Головные боли перестали мучить Гречушкина скорее, чем предполагали врачи. Но заикание, появившееся вследствие травмы головы, освоилось в гречушкинском речевом аппарате и грозило остаться навсегда. Однако главная беда была в другом.
Гречушкин, после того как его увезли на реанимобиле, не имел случая проверить, сохранил ли он свои мужские возможности, и ему почему-то казалось, что им причинен ущерб. Правда, он не понимал, как это может быть: где, как говорится, голова, а где… Но страх был. Из трех его соседей по палате неврологического отделения, куда Гречушкина перевели после того, как спасли ему жизнь, один, глубокий старик, лежал без слов и движений и в судьбе гречушкинской участия, естественно, не принимал. Из двух других один Гречушкина успокаивал, а другой поддерживал в нем невыносимые догадки. Тот, что поддерживал страх, был разговорчивей и культурней: кончил приборостроительный техникум и полагал, что разбирается решительно во всех приборах. Он по вечерам, перед сном, доводил Гречушкина до бессонницы рассказами о том, что деверь его после производственной травмы, не имеющей прямого отношения к воспроизводящим потомство органам, «попал в погашение» и теперь страдает от поведения жены, вынужденной — а куда же денешься? — изменять ему с кем попало, включая и его, гречушкинского соседа по палате. Гречушкин, отчасти уповавший на то, что во сне ему может подвернуться ситуация, которая хоть как-то прояснит, сохранился ли он как мужчина, злился и грубил соседу. Но уснуть потом не мог. А если засыпал, сны были короткие, вполглаза, ничего дельного не снилось, и это еще больше пугало больного.

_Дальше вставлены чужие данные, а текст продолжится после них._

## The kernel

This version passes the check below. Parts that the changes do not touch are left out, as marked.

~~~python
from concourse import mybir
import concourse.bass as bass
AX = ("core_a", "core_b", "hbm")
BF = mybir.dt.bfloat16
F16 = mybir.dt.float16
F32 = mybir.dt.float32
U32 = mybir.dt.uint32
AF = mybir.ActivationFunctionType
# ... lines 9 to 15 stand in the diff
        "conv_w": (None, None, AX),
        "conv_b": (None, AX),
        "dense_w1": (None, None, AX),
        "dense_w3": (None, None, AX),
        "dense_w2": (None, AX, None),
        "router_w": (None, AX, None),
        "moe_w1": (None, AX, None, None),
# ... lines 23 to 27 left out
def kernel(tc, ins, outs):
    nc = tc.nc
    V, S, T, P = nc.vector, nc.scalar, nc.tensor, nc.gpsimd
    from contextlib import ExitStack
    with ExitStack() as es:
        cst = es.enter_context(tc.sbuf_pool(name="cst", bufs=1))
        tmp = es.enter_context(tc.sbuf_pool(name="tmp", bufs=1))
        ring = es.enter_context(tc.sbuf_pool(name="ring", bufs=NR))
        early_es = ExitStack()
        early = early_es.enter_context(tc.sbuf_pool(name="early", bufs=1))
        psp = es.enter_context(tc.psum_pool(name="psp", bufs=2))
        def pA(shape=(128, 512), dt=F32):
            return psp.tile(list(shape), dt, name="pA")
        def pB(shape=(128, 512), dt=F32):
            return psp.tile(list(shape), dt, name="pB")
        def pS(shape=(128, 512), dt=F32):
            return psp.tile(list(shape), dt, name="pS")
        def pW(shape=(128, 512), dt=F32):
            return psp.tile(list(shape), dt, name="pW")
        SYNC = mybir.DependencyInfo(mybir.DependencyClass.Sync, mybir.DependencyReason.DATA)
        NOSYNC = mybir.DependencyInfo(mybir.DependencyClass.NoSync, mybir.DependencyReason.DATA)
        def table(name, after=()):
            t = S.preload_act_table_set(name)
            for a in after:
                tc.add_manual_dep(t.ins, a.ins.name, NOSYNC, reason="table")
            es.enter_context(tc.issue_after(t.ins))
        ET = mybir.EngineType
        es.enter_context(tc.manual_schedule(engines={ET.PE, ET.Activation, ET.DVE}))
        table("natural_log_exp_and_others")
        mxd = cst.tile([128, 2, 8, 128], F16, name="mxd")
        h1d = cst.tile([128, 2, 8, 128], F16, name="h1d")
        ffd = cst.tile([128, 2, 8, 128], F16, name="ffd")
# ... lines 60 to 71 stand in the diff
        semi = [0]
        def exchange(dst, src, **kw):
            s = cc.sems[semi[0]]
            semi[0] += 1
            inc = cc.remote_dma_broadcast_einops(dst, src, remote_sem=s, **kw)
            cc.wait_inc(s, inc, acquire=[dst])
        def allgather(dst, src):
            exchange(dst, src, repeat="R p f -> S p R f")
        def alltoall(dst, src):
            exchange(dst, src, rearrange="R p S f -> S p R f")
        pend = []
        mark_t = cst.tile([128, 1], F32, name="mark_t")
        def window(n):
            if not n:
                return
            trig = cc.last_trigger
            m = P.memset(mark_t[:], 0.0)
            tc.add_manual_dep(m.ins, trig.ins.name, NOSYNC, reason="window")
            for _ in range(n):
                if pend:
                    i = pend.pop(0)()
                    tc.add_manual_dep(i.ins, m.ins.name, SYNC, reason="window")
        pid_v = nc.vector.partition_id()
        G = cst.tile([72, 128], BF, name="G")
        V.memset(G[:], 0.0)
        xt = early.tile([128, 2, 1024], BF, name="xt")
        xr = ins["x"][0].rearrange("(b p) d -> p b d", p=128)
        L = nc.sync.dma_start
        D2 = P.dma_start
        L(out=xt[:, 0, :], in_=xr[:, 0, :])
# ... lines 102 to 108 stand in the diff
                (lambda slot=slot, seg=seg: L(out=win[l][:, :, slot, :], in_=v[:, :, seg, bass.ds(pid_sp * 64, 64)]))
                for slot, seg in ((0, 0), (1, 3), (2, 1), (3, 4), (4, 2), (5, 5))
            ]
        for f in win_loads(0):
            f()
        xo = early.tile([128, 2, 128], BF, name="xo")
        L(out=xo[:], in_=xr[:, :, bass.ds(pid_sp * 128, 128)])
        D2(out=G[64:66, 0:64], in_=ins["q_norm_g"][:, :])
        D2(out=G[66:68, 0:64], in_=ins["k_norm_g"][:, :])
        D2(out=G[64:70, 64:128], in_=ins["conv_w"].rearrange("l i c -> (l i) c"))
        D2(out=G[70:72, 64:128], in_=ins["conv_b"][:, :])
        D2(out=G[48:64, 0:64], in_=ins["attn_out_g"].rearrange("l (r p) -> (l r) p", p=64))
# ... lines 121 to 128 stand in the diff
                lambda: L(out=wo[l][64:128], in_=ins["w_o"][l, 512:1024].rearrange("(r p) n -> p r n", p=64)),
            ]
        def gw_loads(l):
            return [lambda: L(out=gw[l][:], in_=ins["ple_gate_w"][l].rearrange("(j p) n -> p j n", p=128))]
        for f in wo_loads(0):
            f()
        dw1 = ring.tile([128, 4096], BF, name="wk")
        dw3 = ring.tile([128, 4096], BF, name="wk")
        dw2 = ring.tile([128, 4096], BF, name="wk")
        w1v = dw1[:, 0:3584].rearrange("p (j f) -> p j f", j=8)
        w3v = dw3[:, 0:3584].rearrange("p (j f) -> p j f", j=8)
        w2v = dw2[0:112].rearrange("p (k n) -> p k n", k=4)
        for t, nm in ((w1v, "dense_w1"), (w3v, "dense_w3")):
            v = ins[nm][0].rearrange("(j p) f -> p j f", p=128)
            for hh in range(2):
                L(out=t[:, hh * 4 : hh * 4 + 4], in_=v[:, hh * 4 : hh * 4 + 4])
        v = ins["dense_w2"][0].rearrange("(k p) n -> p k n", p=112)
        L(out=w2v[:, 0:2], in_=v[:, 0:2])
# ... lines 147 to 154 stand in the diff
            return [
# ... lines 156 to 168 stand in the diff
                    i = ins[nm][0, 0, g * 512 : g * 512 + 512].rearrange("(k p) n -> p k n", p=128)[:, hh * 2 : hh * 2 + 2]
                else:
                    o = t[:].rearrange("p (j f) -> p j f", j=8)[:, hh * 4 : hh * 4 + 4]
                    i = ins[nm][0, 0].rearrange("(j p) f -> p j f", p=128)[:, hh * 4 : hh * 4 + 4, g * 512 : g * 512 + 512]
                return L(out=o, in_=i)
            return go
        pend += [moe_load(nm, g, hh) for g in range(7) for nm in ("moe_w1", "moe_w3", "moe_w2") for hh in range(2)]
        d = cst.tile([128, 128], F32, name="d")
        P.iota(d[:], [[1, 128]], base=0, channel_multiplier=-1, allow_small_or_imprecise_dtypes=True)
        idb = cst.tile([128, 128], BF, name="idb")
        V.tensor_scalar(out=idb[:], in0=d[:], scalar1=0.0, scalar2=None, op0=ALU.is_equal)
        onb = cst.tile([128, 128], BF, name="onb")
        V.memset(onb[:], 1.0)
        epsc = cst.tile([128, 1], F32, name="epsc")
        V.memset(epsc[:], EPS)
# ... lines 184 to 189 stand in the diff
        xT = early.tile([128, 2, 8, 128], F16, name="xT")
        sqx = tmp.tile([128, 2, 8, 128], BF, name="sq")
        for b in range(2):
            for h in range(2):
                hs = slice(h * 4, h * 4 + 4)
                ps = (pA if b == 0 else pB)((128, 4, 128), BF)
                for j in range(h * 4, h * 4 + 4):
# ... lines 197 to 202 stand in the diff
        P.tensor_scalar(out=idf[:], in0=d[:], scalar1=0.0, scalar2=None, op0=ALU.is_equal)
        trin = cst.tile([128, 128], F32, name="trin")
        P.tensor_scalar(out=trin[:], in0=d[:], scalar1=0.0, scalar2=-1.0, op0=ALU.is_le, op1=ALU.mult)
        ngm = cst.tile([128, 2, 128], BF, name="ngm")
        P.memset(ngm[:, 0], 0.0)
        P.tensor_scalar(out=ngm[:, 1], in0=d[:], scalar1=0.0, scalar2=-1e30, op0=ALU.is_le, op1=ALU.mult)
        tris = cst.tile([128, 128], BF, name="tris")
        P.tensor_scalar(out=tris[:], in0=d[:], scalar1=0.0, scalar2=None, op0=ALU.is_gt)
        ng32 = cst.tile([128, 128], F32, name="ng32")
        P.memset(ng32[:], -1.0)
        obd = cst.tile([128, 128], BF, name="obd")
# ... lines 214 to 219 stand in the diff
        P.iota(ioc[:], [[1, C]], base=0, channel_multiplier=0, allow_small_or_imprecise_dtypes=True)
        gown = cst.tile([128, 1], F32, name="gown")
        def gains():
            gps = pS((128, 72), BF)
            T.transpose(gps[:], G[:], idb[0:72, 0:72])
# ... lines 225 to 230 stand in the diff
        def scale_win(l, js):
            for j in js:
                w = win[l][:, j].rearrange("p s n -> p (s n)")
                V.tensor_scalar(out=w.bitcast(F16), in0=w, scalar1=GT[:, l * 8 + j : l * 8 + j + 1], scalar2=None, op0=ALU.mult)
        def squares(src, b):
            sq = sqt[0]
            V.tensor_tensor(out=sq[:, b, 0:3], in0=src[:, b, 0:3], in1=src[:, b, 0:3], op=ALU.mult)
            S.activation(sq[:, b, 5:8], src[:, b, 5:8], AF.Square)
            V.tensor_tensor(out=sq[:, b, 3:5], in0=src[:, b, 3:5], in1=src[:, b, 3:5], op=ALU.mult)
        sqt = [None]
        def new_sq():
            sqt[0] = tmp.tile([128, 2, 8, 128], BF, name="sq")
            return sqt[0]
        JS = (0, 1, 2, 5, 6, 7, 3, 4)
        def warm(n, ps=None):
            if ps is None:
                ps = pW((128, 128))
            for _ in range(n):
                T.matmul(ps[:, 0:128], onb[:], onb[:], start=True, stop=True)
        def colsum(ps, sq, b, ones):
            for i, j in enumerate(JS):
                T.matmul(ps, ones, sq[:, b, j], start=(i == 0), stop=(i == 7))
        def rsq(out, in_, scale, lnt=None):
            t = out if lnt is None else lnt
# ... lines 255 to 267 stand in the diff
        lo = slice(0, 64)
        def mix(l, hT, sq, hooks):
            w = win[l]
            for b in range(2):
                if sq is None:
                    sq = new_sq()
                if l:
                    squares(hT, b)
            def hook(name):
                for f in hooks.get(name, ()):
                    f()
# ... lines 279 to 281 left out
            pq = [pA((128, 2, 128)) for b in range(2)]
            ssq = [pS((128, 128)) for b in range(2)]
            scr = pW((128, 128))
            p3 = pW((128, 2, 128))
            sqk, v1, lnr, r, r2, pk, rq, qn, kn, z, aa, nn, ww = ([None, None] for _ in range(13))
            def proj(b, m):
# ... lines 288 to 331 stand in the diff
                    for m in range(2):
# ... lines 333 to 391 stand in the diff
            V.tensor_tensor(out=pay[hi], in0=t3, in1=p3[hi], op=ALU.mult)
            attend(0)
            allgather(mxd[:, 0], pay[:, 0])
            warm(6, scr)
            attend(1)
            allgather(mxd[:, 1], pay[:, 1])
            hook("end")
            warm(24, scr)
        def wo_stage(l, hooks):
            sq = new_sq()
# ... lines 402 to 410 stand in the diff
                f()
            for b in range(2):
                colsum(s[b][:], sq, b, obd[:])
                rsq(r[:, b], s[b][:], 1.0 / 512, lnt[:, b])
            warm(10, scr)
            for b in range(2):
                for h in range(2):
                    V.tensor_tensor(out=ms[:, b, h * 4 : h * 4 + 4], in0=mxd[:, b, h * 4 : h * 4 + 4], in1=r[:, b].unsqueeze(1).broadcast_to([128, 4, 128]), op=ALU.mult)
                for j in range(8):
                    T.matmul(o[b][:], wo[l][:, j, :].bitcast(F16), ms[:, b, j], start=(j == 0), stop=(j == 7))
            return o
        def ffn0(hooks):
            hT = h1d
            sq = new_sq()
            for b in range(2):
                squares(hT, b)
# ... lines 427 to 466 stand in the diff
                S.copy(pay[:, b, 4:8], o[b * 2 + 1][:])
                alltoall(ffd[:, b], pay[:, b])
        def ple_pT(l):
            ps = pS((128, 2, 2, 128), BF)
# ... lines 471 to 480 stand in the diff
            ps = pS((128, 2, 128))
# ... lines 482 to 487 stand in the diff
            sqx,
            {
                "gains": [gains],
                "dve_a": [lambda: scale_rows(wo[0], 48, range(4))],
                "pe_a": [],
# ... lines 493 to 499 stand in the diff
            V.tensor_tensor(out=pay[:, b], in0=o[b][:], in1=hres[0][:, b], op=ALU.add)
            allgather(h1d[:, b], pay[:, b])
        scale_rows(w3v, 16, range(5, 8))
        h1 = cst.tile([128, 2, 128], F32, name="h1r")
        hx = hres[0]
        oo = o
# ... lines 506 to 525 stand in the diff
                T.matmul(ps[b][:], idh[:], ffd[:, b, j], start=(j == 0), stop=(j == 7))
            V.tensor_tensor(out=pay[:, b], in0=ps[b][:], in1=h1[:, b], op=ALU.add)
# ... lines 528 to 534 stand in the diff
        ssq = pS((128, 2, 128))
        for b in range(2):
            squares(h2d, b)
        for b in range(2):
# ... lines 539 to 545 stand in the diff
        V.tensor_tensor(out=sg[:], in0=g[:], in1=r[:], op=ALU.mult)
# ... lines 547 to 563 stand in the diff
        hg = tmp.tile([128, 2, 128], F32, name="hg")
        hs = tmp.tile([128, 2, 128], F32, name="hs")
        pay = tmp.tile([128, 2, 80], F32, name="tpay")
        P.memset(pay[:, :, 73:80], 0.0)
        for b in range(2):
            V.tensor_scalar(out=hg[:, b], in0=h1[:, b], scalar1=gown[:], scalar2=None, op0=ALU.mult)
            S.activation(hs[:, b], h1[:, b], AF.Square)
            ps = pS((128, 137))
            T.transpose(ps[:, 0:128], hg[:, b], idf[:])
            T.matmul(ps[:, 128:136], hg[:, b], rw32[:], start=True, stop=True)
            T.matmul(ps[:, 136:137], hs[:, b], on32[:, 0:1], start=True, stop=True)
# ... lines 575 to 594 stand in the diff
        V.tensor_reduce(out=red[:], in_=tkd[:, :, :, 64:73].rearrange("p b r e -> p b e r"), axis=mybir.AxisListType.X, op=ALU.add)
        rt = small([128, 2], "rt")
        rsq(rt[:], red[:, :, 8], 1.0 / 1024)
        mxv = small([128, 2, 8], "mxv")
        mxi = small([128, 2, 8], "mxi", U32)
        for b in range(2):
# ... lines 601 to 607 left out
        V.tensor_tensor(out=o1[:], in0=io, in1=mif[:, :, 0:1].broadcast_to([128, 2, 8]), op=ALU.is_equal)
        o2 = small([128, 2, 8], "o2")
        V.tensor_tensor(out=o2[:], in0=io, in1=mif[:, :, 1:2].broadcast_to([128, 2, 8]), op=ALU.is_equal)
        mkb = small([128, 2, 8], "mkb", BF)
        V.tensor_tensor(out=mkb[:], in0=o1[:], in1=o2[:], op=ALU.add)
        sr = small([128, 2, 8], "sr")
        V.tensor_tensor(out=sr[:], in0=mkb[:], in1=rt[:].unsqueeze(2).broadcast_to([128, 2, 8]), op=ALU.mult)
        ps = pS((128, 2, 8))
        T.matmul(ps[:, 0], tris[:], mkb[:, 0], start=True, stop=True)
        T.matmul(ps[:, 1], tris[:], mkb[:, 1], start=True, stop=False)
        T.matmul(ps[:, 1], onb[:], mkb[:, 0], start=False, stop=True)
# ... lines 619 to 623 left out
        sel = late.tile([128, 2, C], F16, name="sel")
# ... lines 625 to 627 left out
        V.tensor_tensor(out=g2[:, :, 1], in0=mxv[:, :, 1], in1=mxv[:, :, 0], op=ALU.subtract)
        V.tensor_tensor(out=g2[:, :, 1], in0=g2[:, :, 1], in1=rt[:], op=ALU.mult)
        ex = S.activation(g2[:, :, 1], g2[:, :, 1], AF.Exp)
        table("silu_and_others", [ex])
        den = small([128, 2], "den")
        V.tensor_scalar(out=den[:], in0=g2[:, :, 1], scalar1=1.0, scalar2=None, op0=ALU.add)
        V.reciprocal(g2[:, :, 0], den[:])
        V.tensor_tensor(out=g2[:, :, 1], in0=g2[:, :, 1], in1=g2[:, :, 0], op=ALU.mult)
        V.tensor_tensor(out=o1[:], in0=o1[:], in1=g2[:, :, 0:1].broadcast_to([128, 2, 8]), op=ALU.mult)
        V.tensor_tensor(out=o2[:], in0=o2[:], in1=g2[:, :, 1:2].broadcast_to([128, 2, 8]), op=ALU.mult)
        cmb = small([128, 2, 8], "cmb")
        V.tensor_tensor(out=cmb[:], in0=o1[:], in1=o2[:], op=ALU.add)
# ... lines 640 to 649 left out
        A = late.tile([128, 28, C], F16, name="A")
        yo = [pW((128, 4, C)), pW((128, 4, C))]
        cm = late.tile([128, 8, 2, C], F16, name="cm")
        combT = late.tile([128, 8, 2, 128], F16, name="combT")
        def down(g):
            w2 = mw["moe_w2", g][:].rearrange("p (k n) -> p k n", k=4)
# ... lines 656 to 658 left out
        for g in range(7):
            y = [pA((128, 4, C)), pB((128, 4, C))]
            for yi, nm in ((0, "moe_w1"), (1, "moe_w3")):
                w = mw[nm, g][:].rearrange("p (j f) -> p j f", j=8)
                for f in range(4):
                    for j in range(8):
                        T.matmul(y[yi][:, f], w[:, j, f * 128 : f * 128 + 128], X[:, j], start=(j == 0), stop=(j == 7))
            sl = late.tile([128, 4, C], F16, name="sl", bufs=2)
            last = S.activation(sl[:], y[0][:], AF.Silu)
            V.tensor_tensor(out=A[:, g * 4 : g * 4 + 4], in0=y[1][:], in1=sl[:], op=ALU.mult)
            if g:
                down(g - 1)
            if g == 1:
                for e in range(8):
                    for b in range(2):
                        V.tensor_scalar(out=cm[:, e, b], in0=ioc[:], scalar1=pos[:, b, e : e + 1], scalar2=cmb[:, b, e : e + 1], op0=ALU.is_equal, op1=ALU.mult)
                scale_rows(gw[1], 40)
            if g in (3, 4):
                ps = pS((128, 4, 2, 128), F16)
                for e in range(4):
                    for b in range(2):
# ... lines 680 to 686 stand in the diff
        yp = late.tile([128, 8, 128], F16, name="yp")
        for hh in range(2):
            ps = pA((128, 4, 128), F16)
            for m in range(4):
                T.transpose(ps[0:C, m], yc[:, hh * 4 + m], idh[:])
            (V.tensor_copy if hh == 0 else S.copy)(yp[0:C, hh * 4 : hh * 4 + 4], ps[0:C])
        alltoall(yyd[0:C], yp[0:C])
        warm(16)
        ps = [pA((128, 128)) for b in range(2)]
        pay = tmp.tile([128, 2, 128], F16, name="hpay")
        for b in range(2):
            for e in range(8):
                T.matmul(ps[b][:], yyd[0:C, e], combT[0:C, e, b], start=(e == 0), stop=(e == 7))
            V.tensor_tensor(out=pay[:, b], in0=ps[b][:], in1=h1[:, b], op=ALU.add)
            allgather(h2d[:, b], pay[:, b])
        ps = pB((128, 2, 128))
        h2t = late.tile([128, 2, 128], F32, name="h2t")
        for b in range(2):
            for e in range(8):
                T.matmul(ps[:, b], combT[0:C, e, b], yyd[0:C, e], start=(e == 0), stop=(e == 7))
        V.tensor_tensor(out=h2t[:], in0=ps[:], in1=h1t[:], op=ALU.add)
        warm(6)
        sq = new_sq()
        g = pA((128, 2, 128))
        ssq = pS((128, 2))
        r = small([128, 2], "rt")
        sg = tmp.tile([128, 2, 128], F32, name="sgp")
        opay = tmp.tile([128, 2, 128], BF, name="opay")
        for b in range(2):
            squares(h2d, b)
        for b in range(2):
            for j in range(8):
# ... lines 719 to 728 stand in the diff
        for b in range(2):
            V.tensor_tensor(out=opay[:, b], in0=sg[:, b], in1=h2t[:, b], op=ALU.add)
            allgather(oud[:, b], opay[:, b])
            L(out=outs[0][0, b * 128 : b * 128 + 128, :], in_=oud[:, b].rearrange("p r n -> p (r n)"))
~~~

Дело в том, что Гречушкин любил и ценил в себе именно большие мужские способности. Они удивляли его самого. Невидного, а для грузчика так просто слабого телосложения, он тяжелым физическим трудом невольно умерял свои хоть и не растущие, но постоянные потребности. Сейчас же, лежа целыми днями в постели или разгуливая без дела в халате, он вправе был ожидать в себе буйной игры чувств. И, не обнаруживая ее, был подавлен и угнетен. И ненавидел соседа-приборостроителя. Жаловаться на него лечащему врачу Гречушкин стеснялся: врачом была молодая рыжая женщина. Она нравилась ему. Но именно она и заронила в Гречушкине сомнение в его здоровье. Всякий раз, когда она брала его за руку, чтобы проверить пульс, он боялся, что легкая его больничная одежда не сумеет скрыть от врачихи, как он к ней относится. Но скрывать, увы, было нечего: никак он, оказывается, Гречушкин, к ней не относился! Это было ново… Гречушкин от постоянных тяжких раздумий стал терять аппетит. Врачиха была им недовольна. Гречушкин, веря, что все недовольства в женщине происходят от одного, главного недовольства, стыдился и нервничал еще больше. Возникал некий порочный круг.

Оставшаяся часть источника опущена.